> _The problem_
Within the records below, reproduce without change the lines from the line that has "weights.rest(dve, 9, DRAIN_JOBS, False)" through the line that has "B. a data race: two", and only those.

> _Exercise inputs_
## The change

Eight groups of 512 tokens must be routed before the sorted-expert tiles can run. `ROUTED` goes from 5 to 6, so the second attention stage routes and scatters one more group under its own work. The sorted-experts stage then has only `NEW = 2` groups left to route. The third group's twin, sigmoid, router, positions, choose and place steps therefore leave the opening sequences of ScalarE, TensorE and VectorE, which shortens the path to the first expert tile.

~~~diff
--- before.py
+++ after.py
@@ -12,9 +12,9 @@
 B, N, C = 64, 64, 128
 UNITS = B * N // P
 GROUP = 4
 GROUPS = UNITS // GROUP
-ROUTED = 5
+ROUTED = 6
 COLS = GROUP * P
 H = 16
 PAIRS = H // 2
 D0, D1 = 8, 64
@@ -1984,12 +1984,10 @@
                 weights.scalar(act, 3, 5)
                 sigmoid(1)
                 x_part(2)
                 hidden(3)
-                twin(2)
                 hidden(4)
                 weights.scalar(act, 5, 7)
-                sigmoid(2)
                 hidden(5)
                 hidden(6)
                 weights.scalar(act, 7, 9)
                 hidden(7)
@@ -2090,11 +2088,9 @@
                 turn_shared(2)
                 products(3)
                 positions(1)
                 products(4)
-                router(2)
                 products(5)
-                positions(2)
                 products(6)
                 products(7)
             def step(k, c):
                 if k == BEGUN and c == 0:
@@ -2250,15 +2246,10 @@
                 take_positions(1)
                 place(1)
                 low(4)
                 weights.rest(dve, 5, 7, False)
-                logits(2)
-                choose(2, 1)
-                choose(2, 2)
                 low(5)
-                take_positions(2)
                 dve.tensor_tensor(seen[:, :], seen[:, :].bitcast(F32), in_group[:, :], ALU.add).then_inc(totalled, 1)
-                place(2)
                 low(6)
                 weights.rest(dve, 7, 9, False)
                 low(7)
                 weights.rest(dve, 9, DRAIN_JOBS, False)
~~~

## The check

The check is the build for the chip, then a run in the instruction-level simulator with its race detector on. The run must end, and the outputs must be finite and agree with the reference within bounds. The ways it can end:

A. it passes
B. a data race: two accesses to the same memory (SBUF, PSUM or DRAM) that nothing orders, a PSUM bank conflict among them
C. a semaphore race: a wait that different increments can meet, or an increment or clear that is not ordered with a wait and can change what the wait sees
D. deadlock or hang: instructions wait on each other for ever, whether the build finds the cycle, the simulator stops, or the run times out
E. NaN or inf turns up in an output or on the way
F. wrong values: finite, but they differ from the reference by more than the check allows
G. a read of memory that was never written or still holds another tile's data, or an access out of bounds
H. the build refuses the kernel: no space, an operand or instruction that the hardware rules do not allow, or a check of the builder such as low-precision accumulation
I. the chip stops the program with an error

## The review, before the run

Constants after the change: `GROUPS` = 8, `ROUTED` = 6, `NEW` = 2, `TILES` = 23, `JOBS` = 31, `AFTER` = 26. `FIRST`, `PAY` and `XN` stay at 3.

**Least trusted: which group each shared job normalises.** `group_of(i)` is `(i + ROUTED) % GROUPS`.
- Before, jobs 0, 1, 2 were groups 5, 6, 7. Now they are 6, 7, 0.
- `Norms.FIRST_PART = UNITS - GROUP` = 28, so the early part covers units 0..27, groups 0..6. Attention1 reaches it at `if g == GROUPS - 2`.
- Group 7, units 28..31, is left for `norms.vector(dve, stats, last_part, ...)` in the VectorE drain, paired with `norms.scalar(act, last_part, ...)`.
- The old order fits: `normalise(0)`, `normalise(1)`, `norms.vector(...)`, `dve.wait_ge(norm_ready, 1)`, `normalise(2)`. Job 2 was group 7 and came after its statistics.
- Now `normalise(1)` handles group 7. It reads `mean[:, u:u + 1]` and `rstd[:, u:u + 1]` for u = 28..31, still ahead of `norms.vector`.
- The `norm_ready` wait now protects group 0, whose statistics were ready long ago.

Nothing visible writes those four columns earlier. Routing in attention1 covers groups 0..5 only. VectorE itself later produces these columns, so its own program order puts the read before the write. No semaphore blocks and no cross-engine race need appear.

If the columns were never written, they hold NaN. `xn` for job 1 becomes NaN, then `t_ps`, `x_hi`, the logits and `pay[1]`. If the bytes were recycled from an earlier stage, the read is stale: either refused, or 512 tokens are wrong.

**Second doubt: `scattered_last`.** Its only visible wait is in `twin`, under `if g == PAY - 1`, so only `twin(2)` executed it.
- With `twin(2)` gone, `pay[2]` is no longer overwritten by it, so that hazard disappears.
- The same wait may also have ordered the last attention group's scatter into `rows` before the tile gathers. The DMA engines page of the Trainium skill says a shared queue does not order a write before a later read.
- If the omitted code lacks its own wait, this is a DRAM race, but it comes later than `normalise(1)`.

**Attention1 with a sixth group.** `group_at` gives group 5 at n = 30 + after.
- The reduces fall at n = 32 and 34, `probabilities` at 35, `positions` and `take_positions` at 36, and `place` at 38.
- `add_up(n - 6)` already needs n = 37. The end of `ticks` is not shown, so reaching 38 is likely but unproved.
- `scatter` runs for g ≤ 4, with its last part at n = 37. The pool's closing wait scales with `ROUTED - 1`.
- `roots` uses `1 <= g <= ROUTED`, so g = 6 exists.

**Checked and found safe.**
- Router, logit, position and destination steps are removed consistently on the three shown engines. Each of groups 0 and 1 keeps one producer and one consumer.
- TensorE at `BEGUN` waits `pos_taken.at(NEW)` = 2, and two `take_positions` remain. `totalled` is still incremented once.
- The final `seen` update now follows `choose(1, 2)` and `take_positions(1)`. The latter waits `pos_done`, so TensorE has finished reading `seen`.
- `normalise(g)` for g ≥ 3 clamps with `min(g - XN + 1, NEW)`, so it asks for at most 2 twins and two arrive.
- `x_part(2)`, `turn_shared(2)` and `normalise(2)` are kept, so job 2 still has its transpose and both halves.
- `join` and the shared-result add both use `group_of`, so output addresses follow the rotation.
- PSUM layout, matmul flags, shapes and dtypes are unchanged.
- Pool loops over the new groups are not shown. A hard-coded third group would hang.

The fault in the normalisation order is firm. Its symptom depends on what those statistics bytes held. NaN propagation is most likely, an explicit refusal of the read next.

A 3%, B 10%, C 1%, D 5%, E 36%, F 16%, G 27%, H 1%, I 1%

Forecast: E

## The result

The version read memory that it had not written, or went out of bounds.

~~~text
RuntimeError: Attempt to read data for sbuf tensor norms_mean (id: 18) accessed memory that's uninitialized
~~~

> _Task answer_
                 weights.rest(dve, 9, DRAIN_JOBS, False)
~~~

## The check

The check is the build for the chip, then a run in the instruction-level simulator with its race detector on. The run must end, and the outputs must be finite and agree with the reference within bounds. The ways it can end:

A. it passes
B. a data race: two accesses to the same memory (SBUF, PSUM or DRAM) that nothing orders, a PSUM bank conflict among them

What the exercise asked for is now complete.